Aliette de Bodard é conhecida, sobretudo, pelas suas séries de fantasia (algumas que cruzam elementos de ficção histórica), tendo ganho vários prémios, entre os quais, Nebula, Locus, BFA e BSFA. Na série Universo de Xuya apresenta uma space opera futurista que cruza elementos culturais orientais com tecnologia e exploração no espaço. Já na série Dominion of the Fallen, apresenta-nos uma Paris decadente num futuro indeterminado onde os Anjos existem e são usados como armas por famílias poderosas que constituem as Casas. As premissas e o cruzamento de elementos culturais são um dos grandes pontos de destaque que têm permitido à autora distinguir-se num meio carregado de elementos ficcionais anglosaxónicos.

A história

Neste pequeno volume (com cerca de 100 páginas e grande espaçamento) a autora apresenta uma história fantástica que decorre num tempo indeterminado, num local de influência oriental, mas inexistente. A história centra-se numa negociação entre dois países – uma negociação que poderá determinar o destino de um povo e durante a qual se confrontam duas princesas que têm um complexo historial.

A Princesa Thanh regressou recentemente de Ephteria, assumindo o papel de diplomata, depois de anos como refém neste outro reino. Este novo papel irá confronta-la com a princesa Eldris, com a qual teve um intenso relacionamento enquanto refém. Thanh, introspectiva e calma, contrasta com o espírito tempestuoso de Eldris, mas percebe que muito está em causa nestas negociações. Paralelamente, Thanh é assombrada por um terrível incêndio, ao qual terá sobrevivido, no Palácio Real de Ephteria – um incidência que parece querer retornar, quando, sucessivamente, vários objectos pegam espontaneamente fogo.

A narrativa

História pequena, Fireheart Tiger centra-se na perspectiva de Thanh, não explorando directamente, outras personagens. Conhecemos a sua perspectiva dos acontecimentos, bem como os seus pensamentos. A história apresenta um conflito que deve ser ultrapassado, surgindo, claro, alguns obstáculos e pequena reviravoltas que justificam o desenvolvimento ao longo de 100 páginas – tratam-se de obstáculos diplomáticos, mas também emocionais, resultado do envolvimento entre as personages.

Sendo uma curta história, centrada num acontecimento, ao longo de poucos dias, não desenvolve muito a caracterização da personagem. O retrato de Thanh é acelerado por algumas características referidas por quem a conhece, sendo que a maioria das acções que toma são consistentes com este retrato.
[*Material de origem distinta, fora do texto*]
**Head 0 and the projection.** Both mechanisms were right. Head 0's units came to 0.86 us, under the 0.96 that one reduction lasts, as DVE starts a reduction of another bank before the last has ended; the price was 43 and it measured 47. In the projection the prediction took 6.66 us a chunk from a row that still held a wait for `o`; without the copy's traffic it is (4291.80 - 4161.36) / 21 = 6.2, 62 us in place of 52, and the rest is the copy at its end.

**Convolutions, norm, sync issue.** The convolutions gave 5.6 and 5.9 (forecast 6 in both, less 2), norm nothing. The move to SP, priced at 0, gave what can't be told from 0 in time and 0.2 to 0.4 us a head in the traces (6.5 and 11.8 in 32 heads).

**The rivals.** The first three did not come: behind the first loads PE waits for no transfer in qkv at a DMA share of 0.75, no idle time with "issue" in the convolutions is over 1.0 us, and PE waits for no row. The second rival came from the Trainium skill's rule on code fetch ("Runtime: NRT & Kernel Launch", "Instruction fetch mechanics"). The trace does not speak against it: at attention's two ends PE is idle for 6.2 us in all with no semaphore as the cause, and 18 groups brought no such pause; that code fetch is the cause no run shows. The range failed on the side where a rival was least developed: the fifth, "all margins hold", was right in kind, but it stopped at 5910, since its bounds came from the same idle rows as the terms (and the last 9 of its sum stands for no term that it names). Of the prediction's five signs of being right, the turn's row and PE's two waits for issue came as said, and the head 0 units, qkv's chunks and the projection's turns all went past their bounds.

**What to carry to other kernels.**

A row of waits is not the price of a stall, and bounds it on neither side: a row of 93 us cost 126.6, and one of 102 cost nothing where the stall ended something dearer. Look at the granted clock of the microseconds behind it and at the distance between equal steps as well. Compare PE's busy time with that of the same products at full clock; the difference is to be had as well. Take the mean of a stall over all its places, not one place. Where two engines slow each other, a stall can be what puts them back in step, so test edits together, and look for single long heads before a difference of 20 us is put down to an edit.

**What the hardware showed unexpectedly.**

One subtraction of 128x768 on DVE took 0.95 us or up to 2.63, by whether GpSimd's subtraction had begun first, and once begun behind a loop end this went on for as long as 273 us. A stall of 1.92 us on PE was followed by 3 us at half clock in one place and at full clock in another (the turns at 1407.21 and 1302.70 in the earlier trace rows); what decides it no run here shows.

Thanh, tendo uma personalidade calma e introspectiva, e tendo vivido parte da sua vida como refém (apesar das mordomias atribuídas ao seu nível social) acaba por se envolver em relacionamentos abusivos, ainda que consiga sair deles, por força das circunstâncias e dos sentimentos. Este elemento é, para mim, o que foi explorado de forma menos coerente.

Tal como noutras histórias apresentadas por Aliette de Bodard, sente-se, também nesta, a força da família, através da honra em pertencer ao agregado, mas também, através dos sacrifícios que se devem fazer para manter o bem estar de todos. Os relacionamentos trazem com eles obrigações, sobretudo para com os antepassados. É um aspecto que vemos muito vincado na série de Xuya, e que se reflecte, também, nesta narrativa – não o respeito pelos mais velhos, mas a obrigação de obedecer.

Outro dos aspectos que costuma marcar as narrativas desta autora, são as conversas de duplo sentido ou os significados de coisas que poderíamos considerar triviais. Nalgumas das outras séries, o significado de uma cena pode se restringir às posições que cada um tem numa mesa, ou numa sala (elemento que a autora costuma explicar, de forma indirecta). Aqui, este aspecto é menos explorado, mas ainda se denota nas negociações em que todas as frases e gestos podem ter duplo sentido e ser sujeitas a diferentes interpretações – uma vertente interessante, que, dada a premissa da história, faz sentido ser incluída.

Apesar de todos estes elementos interessantes, esta foi uma das histórias mais fracas que li da autora. A personagem principal carece de maior caracterização, faltando-lhe objectivo próprio concreto. Não chegamos a perceber as suas motivações, para além de se deixar levar pelas circunstâncias. É, também, uma falha nalgumas personagens secundárias que têm um papel relevante.

Conclusão

Esta pequena história tem elementos originais e diferentes das fantasias de influência predominantemente anglosaxónica, sobretudo no relacionamento entre as personagens. Desenvolve-se ao longo de poucas páginas, e, consequentemente, o desenvolvimento narrativo é simples. A falha está, sobretudo, na pouca caracterização de personagens e na ausência parcial de motivação. É, portanto, uma leitura agradável e diferente, mas não chega a tornar-se envolvente e falhar em criar ligação com as personagens.